Nel museo si trovano anche i cataloghi dei detenuti del 1700 scritti in spagnolo, visti i quattrocento anni di dominazione spagnola e tante altre curiosità, come le descrizioni minuziose, soprattutto curiose, dei fuorilegge.

Nel 2018 nasce il Museo d’arte contemporanea AAAperto, perché le opere sono proprio a cielo aperto e gratuite, per la fruizione di chiunque. Nel 2019 esordisce invece il Museo dell’amore perduto che, come si evince, racconta le storie d’amore che finiscono, un’idea nata da un libro scritto dal fotografo Mario Saragato. Un luogo, scrive il curatore della mostra, che “è cura e, al tempo stesso, consapevolezza di poter tornare ad innamorarsi ancora”. Neanche un anno dopo, nella stessa e graziosa struttura in terra battuta, in pieno centro storico, apre il Museo del ghirigoro, dove spiccano le illustrazioni di artisti quali Crisa, Giulia Atzeni, Sonia Borsato, Simone Sanna. Ma anche un progetto partecipato, dove ognuno può mettersi a scarabocchiare e lasciare i propri disegni. L’anno scorso sono stati donati 1200 “ghirigori”.

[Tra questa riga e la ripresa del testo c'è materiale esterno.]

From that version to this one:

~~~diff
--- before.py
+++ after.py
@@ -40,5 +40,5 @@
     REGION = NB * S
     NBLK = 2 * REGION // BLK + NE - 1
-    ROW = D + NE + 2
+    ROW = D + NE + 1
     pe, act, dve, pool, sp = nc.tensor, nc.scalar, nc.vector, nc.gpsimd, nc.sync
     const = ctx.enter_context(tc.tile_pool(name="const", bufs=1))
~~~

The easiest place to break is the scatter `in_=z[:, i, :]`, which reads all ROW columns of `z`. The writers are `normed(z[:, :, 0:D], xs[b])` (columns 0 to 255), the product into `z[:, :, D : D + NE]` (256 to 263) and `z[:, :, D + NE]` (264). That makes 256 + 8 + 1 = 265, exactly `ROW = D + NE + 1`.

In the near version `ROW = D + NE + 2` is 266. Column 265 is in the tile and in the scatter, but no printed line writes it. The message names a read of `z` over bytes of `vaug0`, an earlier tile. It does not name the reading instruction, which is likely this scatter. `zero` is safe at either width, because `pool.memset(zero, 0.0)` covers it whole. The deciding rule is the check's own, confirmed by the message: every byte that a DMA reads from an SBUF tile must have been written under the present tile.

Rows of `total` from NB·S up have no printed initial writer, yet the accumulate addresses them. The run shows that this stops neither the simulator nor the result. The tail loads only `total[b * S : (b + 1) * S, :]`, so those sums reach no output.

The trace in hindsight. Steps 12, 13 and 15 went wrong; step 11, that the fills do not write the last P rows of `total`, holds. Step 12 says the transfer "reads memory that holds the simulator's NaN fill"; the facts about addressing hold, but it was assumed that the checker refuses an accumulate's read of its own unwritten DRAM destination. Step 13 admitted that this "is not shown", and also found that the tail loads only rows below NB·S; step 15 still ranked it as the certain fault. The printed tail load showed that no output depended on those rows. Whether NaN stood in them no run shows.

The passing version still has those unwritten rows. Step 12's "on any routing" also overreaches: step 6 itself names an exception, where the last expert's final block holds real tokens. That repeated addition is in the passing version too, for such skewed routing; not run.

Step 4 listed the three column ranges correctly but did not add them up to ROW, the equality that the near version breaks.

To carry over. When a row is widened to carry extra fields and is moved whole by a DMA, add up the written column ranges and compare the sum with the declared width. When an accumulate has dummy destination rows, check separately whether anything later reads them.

Il Museo etnografico è quello più impattante e uno dei più completi dell’Isola. Il percorso inizia dalla ricostruzione di una casa tradizionale: dalla cucina alla stanza da letto, lo stazzo era il luogo del vissuto famigliare, all’interno del quale si faceva il pane una volta alla settimana e si tesseva, perché Aggius è il paese che vanta una tradizione che ancora oggi portano avanti trenta persone del borgo, donne soprattutto. Gli antichi telai in legno sono esposti assieme ai disegni intrecciati e mano e i colori ricavati dalle erbe, così come i costumi: da quello della vedova (contraddistinto da due gonne, perché una veniva posta sulla testa) a quelli delle feste. Spazio poi anche al sughero, il vero oro della Gallura. Una cosa che piace tanto alle persone che visitano questi luoghi di cultura è la ricostruzione di una classe, dove anche qui Maria Lai ha messo lo zampino, con un alfabeto creato con le sue mani e la sua inventiva. Un lascito prezioso in un borgo che ha saputo aprire un cuore di granito e farsi cultore e portavoce di tante arti e mestieri. “Và e torna”, recita una scritta a colori sulla pietra.